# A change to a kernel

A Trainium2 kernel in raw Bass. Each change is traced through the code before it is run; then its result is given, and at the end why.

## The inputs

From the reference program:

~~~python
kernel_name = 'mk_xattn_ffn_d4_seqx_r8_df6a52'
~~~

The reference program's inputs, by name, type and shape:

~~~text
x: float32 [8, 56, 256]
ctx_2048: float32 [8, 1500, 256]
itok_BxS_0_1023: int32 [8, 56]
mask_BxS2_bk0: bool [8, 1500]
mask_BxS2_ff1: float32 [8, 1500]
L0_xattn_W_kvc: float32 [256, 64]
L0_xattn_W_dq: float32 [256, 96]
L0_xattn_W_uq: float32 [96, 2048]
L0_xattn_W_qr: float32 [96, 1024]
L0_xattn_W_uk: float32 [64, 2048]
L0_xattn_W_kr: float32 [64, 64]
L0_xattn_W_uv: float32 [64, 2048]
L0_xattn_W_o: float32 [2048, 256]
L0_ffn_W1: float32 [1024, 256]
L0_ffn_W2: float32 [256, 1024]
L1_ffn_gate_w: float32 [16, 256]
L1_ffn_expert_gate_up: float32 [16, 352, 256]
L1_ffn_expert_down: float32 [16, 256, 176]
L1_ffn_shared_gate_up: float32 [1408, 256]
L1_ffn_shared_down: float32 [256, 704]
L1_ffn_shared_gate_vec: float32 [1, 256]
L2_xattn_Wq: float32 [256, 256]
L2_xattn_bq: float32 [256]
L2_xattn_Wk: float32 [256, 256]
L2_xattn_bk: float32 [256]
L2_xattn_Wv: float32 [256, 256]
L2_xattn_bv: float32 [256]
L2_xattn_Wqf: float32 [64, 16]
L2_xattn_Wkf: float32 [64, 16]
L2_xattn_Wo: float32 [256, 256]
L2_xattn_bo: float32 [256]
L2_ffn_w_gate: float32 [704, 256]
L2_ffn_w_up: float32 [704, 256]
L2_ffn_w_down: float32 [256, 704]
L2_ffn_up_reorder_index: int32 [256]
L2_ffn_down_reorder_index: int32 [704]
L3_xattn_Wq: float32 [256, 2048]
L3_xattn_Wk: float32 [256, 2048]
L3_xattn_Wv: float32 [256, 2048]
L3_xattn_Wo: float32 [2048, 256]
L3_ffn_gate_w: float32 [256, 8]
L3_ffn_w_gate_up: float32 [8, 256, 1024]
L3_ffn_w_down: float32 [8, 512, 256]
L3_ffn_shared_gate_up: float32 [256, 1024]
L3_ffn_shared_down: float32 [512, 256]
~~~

* [Exercise prompt]: Copy only the entries from the first line to the line with "L0_xattn_W_o: float32 [2048, 256]", each exactly as it appears.

* [Output for this task]:
# A change to a kernel

A Trainium2 kernel in raw Bass. Each change is traced through the code before it is run; then its result is given, and at the end why.

## The inputs

From the reference program:

~~~python
kernel_name = 'mk_xattn_ffn_d4_seqx_r8_df6a52'
~~~

The reference program's inputs, by name, type and shape:

~~~text
x: float32 [8, 56, 256]
ctx_2048: float32 [8, 1500, 256]
itok_BxS_0_1023: int32 [8, 56]
mask_BxS2_bk0: bool [8, 1500]
mask_BxS2_ff1: float32 [8, 1500]
L0_xattn_W_kvc: float32 [256, 64]
L0_xattn_W_dq: float32 [256, 96]
L0_xattn_W_uq: float32 [96, 2048]
L0_xattn_W_qr: float32 [96, 1024]
L0_xattn_W_uk: float32 [64, 2048]
L0_xattn_W_kr: float32 [64, 64]
L0_xattn_W_uv: float32 [64, 2048]
L0_xattn_W_o: float32 [2048, 256]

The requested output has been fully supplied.